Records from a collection
*****
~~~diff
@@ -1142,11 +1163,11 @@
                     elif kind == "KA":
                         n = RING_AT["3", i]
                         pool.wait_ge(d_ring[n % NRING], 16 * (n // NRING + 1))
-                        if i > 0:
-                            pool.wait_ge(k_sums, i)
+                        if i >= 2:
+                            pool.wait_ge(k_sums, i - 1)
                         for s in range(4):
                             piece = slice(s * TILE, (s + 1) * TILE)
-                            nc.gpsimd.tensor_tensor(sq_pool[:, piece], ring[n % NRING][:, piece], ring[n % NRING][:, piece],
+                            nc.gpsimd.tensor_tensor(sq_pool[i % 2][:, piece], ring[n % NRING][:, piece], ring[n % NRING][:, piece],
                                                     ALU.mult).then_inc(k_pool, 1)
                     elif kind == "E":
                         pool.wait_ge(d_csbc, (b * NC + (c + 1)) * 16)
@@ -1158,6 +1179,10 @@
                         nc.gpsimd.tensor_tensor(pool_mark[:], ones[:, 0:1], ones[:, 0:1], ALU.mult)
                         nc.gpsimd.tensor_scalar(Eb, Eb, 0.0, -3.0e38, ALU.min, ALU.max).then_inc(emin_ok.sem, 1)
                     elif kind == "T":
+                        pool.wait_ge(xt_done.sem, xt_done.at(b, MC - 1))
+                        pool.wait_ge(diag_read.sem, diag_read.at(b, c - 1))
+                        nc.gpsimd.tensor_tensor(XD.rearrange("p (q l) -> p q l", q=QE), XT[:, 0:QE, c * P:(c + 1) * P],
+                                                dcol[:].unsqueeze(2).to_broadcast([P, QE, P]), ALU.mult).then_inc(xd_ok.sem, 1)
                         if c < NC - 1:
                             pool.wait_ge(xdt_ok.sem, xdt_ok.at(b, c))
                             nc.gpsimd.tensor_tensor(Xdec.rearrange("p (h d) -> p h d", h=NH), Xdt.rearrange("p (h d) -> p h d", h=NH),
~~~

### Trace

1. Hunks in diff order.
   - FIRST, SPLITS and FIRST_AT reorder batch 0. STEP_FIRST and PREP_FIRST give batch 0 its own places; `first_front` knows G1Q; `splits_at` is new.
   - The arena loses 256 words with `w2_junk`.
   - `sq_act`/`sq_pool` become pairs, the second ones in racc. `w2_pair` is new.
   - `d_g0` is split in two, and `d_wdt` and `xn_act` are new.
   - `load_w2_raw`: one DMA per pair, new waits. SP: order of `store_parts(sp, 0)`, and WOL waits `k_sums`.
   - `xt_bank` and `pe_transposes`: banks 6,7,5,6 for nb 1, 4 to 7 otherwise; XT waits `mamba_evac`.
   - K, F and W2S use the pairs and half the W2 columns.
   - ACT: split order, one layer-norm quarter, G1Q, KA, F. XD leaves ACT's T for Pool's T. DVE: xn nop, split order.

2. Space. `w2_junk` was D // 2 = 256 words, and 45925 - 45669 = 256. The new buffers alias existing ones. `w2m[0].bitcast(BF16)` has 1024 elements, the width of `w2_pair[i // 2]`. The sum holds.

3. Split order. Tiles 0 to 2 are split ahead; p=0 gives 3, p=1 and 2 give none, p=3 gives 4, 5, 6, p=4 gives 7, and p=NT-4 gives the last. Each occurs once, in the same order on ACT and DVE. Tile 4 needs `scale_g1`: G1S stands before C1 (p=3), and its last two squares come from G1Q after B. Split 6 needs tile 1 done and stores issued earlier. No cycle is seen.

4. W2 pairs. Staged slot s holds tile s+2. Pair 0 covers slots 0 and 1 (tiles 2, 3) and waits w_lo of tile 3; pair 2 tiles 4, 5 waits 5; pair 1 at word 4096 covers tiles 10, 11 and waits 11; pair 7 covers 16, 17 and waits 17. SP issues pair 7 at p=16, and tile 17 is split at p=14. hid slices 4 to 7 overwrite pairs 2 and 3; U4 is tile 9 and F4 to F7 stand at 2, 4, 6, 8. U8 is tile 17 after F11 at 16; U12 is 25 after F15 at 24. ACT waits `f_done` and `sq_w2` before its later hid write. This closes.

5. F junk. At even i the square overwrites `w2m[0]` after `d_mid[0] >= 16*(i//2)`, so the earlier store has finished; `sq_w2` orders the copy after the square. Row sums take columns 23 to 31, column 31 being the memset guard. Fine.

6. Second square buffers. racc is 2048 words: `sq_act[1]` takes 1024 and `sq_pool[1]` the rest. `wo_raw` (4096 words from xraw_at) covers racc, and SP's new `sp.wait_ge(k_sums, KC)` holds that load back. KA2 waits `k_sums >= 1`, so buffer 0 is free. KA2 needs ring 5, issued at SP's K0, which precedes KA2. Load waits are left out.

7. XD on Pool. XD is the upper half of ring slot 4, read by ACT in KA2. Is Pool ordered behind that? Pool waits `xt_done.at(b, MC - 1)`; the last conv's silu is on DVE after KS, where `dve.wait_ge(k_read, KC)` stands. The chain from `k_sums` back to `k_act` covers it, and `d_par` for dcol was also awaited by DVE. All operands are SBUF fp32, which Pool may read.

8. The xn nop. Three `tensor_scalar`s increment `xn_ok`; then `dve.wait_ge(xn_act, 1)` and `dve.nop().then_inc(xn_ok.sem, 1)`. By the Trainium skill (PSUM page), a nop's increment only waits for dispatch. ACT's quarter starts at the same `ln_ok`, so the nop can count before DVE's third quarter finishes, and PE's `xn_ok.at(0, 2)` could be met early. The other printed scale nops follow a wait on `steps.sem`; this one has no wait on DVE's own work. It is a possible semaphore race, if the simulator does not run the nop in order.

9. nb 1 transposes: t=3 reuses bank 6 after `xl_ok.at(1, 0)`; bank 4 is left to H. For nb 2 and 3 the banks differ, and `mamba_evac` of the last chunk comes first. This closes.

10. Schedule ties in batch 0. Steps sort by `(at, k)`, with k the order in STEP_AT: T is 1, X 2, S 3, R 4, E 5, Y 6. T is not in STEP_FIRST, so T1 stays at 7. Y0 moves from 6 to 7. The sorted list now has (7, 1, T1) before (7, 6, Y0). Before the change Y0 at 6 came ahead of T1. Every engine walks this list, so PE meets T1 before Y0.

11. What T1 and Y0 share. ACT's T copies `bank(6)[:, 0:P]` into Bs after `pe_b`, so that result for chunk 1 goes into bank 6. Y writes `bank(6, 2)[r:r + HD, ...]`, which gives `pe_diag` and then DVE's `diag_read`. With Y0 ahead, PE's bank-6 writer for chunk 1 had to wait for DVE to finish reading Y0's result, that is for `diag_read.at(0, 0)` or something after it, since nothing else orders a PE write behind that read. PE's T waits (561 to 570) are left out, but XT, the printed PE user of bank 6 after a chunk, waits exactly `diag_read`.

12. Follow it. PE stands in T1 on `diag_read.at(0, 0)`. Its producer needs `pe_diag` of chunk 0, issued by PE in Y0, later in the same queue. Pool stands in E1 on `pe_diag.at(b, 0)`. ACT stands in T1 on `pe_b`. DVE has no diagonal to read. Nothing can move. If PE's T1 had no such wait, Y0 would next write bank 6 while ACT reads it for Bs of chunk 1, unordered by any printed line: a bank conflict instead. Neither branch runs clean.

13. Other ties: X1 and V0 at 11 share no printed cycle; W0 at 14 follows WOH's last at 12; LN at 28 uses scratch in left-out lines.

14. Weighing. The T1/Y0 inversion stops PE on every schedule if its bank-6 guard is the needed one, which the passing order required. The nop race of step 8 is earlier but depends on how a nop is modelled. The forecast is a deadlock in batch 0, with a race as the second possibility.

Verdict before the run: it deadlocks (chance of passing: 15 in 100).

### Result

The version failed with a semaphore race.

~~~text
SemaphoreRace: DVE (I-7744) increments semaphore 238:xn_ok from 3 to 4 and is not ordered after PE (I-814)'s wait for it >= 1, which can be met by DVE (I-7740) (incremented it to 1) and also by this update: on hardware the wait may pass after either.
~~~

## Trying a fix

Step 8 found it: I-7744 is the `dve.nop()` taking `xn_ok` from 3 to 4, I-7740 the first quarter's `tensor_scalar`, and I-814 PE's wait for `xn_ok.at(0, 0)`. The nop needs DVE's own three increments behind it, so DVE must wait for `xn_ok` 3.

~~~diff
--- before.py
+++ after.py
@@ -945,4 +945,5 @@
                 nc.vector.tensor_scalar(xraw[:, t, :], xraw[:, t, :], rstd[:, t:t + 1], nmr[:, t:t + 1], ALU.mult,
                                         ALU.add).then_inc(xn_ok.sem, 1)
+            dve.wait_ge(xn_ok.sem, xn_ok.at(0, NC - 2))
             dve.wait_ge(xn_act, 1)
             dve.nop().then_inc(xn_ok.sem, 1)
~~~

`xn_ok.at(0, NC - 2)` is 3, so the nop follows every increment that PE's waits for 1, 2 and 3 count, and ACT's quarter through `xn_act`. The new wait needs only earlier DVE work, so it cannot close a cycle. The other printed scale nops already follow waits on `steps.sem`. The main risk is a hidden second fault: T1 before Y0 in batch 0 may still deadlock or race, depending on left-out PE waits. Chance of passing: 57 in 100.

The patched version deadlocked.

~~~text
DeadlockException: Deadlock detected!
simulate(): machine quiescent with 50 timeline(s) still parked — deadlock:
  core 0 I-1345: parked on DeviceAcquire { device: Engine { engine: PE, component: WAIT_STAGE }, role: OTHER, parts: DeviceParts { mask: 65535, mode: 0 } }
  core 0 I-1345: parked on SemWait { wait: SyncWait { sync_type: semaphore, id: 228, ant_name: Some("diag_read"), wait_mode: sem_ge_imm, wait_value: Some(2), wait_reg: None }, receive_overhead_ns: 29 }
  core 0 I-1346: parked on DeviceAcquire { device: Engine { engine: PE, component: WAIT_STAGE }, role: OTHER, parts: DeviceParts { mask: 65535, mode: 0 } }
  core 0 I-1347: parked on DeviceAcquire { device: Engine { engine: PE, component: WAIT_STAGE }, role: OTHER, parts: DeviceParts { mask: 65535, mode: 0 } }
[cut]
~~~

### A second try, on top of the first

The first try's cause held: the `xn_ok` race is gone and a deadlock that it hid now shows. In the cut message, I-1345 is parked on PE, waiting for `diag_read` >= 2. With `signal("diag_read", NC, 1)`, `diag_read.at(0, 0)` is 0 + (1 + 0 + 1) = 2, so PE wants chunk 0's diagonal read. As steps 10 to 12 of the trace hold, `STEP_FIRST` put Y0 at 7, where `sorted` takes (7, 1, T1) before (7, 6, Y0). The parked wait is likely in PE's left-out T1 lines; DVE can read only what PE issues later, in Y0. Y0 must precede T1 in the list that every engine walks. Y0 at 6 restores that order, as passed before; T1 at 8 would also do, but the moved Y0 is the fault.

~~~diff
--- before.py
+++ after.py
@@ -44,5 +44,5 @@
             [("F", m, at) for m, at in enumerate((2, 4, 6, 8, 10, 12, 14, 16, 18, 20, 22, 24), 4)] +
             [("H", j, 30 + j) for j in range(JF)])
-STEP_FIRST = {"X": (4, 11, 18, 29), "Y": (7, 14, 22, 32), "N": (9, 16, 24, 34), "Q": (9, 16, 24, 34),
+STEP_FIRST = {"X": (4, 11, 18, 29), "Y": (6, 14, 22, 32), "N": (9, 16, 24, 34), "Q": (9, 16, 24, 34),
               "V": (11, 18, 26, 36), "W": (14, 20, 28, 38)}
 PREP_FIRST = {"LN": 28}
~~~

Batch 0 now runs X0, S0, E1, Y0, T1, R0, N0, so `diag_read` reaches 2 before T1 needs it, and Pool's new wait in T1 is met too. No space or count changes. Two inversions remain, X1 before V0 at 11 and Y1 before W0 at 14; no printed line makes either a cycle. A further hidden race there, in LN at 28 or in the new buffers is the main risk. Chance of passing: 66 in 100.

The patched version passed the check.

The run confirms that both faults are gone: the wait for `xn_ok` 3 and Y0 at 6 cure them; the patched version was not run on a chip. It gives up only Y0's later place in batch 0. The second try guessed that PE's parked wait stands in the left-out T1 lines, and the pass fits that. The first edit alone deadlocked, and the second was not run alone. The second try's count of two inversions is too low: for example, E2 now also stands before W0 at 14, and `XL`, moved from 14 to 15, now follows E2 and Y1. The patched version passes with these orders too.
*****
Problem statement ▸ Transcribe, exactly and without additions, the lines of the records above, beginning with the line that contains "is split in" and ending with the line that contains "- K, F and W2S", both included.

Answer below ▸
   - `d_g0` is split in two, and `d_wdt` and `xn_act` are new.
   - `load_w2_raw`: one DMA per pair, new waits. SP: order of `store_parts(sp, 0)`, and WOL waits `k_sums`.
   - `xt_bank` and `pe_transposes`: banks 6,7,5,6 for nb 1, 4 to 7 otherwise; XT waits `mamba_evac`.
   - K, F and W2S use the pairs and half the W2 columns.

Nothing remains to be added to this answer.